Lo slogan giardini aperti ai cani se condotti da persone civili ed educate (con sacchetto e guinzaglio) ha trovato l'adesione di molti passanti.
Si tratta di difendere un principio incontestabile: solo chi trasgredisce deve essere punito. E' intervenuta la Polizia municipale che, constatando la violazione dell'ordinanza 15/2008, che invece punisce tutti i detentori di cani che si trovino in determinate zone, ha sanzionato i tre rappresentanti di associazioni animaliste nazionali: 100%Animalisti, CEDA onlus e OIPA Italia onlus.

Abbiamo fatto annotare che i cani erano tenuti a guinzaglio e che i detentori erano in possesso del necessario per la raccolta delle deiezioni: eravamo cittadini rispettosi delle regole del vivere civile ma siamo stati puniti lo stesso.

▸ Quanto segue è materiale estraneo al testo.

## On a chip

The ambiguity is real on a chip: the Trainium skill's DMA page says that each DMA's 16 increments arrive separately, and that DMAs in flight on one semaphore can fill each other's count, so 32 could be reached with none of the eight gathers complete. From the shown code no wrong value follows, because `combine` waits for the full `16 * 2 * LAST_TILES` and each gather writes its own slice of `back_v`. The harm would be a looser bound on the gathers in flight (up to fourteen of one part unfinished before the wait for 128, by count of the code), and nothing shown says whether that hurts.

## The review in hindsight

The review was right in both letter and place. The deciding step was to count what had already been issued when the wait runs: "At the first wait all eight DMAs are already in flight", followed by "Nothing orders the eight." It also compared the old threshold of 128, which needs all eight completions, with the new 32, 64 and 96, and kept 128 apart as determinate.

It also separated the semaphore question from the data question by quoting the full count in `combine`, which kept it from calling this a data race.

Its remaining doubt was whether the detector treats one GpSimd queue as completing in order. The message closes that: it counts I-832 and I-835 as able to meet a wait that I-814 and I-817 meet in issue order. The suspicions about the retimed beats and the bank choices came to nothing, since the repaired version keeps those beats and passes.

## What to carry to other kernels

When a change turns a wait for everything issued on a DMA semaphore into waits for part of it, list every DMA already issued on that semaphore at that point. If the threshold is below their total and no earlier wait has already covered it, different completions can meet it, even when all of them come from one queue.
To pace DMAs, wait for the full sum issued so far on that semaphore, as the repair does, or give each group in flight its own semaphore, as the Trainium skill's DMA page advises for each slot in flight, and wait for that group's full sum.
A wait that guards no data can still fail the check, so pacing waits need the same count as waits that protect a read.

Ora ci muoveremo impugnando i verbali: già il TAR del Veneto annullò un'ordinanza del Sindaco di Treviso: è profondamente ingiusto punire tutti i detentori di cani, anche se seguono le più elementari regole del vivere civile; basterebbe multare chi – in quelle zone ora vietate tout court – non possieda almeno un sacchetto per la raccolta delle deiezioni: è un semplice metodo per distinguere chi realmente vuole rispettare le regole di convivenza civile.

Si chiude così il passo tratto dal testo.